Work instruction: Report the count of lines containing the word "needI" in these records, with no other text.

[Collected data entries]
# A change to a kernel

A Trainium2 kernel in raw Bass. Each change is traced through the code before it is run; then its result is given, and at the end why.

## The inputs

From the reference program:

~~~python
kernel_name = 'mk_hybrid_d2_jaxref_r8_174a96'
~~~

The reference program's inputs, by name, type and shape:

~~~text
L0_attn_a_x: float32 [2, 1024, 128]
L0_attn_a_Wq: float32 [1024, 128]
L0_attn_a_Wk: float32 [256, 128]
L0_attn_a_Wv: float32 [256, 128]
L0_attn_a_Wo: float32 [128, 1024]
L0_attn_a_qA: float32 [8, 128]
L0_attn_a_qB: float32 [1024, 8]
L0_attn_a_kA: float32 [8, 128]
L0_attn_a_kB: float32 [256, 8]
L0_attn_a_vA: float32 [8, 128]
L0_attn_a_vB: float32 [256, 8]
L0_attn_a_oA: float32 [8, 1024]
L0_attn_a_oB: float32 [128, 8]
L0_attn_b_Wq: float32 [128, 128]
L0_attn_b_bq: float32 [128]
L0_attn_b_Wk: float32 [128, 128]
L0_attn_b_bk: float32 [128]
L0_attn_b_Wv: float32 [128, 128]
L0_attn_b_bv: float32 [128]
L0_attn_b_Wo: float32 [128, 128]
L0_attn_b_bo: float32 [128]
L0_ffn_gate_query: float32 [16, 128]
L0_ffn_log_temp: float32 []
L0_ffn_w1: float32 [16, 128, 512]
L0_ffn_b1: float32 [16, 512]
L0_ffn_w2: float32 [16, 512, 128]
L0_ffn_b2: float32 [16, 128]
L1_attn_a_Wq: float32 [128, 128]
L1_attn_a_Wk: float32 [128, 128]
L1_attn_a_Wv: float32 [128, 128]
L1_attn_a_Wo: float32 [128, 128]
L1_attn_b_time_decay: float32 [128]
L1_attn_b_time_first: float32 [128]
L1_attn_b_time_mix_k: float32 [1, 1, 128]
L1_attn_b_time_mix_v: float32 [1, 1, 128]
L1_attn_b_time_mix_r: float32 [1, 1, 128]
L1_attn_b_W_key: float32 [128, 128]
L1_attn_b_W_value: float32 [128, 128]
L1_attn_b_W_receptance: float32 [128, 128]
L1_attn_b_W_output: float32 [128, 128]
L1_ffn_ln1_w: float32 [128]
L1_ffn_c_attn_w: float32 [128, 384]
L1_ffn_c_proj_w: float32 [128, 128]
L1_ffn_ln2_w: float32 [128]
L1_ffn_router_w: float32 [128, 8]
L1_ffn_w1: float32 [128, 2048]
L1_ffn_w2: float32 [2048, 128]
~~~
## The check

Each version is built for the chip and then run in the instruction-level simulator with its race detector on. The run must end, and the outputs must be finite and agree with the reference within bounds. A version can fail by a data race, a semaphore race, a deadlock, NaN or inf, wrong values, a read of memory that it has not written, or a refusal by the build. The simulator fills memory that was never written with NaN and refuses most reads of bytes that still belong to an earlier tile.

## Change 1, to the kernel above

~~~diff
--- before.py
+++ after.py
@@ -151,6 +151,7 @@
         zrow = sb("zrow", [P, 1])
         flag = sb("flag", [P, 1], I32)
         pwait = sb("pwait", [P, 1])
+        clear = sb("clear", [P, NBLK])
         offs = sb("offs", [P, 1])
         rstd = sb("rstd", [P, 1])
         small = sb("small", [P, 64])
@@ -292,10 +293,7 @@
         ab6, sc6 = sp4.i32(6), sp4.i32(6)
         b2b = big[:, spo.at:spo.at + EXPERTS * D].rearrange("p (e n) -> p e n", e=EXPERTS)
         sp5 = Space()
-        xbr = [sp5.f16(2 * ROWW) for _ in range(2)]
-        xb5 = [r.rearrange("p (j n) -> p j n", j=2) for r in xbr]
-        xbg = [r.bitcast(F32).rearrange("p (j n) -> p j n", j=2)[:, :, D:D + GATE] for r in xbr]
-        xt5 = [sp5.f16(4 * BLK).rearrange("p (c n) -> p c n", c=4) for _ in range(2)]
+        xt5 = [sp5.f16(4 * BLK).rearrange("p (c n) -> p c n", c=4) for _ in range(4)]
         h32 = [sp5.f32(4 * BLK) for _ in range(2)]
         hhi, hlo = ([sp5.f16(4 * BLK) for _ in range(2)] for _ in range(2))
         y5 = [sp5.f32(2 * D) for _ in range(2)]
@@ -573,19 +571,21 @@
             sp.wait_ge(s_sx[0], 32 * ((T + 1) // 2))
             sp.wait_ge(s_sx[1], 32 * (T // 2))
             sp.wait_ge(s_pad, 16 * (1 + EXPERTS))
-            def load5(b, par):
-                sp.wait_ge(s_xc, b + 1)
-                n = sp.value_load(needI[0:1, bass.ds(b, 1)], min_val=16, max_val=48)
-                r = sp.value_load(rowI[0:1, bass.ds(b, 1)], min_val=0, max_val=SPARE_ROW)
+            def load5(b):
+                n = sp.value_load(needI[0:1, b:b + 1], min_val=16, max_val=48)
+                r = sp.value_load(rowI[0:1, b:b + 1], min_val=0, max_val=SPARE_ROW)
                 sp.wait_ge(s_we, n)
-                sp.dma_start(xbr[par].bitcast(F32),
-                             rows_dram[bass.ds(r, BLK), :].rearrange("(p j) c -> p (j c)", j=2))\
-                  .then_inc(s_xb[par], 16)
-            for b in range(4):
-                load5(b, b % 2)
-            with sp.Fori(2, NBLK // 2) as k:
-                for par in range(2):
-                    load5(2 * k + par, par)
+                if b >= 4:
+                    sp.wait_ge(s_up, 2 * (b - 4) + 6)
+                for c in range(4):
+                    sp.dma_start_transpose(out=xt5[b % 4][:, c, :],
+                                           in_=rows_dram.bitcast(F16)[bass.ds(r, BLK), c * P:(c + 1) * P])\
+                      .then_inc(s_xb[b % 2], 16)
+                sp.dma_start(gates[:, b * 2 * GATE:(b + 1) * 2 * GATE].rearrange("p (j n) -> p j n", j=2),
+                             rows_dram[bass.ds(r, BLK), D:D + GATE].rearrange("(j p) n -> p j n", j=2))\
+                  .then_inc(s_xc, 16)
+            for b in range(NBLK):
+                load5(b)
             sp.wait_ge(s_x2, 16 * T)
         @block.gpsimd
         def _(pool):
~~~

Task output: 2